I am using Accord.NET to create and save a StepwiseLogisticRegressionModel. When I try to serialize and save the model, I am getting the following error:
Type 'System.Threading.CancellationToken' in Assembly 'mscorlib, Version=4.0.0.0, Culture=neutral, PublicKeyToken=b77a5c561934e089' is not marked as serializable.
Saving other models such as NaiveBayes seems to work fine.

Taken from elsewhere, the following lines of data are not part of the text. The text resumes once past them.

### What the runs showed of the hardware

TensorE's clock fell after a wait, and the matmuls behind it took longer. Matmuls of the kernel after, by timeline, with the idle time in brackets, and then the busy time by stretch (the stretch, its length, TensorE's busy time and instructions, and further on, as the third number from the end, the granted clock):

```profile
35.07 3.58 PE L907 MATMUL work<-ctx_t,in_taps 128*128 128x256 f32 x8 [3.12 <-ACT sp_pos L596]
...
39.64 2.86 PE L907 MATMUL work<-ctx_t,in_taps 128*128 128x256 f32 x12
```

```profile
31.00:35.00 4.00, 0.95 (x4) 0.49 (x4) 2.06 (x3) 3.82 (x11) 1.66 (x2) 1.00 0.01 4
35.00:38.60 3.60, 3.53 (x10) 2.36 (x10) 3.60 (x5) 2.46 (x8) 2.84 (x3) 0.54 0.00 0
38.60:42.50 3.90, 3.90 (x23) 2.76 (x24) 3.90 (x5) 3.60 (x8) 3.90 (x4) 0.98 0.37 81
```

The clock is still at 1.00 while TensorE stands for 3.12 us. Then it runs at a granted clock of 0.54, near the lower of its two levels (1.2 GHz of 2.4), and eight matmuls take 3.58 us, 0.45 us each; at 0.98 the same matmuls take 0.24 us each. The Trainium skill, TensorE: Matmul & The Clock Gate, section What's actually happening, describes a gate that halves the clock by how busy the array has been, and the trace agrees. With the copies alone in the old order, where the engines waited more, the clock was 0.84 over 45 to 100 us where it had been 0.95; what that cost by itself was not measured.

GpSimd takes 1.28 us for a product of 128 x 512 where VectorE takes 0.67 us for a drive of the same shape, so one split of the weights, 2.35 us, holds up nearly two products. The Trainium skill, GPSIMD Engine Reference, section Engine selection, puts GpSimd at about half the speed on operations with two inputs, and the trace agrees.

Here is the code that I have tried:
StepwiseLogisticRegressionAnalysis model;
string file = Path.Combine(path, filename);
Serializer.Save(obj: model, path: file);
and
StepwiseLogisticRegressionAnalysis model;
string file = Path.Combine(path, filename);
using(FileStream stream = new FileStream(filename, FileMode.Create))
{
var binaryFormatter = new BinaryFormatter();
binaryFormatter.Serialize(stream, best);
}
How do I resolve this?
Edit: Here is a working example:
double[][] inputs =
{
// Age Smoking
new double[] { 55, 0 }, // 1
new double[] { 28, 0 }, // 2
new double[] { 65, 1 }, // 3
new double[] { 46, 0 }, // 4
new double[] { 86, 1 }, // 5
new double[] { 56, 1 }, // 6
new double[] { 85, 0 }, // 7
new double[] { 33, 0 }, // 8
new double[] { 21, 1 }, // 9
new double[] { 42, 1 }, // 10
new double[] { 33, 0 }, // 11
new double[] { 20, 1 }, // 12
new double[] { 43, 1 }, // 13
new double[] { 31, 1 }, // 14
new double[] { 22, 1 }, // 15
new double[] { 43, 1 }, // 16
new double[] { 46, 0 }, // 17
new double[] { 86, 1 }, // 18
new double[] { 56, 1 }, // 19
new double[] { 55, 0 }, // 20
};
double[] output =
{
0, 0, 0, 1, 1, 1, 0, 0, 0, 1,
0, 1, 1, 1, 1, 1, 0, 1, 1, 0
};
var regression = new StepwiseLogisticRegressionAnalysis(inputs, output,
new[] { "Age", "Smoking" }, "Cancer");
regression.Learn(inputs, output);
var path = $@"C:\";
var filename = "StepWiseRegressionModel.accord";
string file = Path.Combine(path, filename);
Serializer.Save(regression, file);
It looks like there's a private field somewhere in
StepwiseLogisticRegressionAnalysis(or a subobject) that contains aCancellationToken, which can't be serialized.You should try serializing the output model of the analysis (see the
regression.Current.Regressionproperty).Just keep in mind that binary serialization of an object is fairly fragile, unless it's specifically supported. The deserialization environment has to be the exact same as the serialization (same library versions, C# versions, OS version, etc). Serializing the data, then reconstructing the object from it would be better if possible.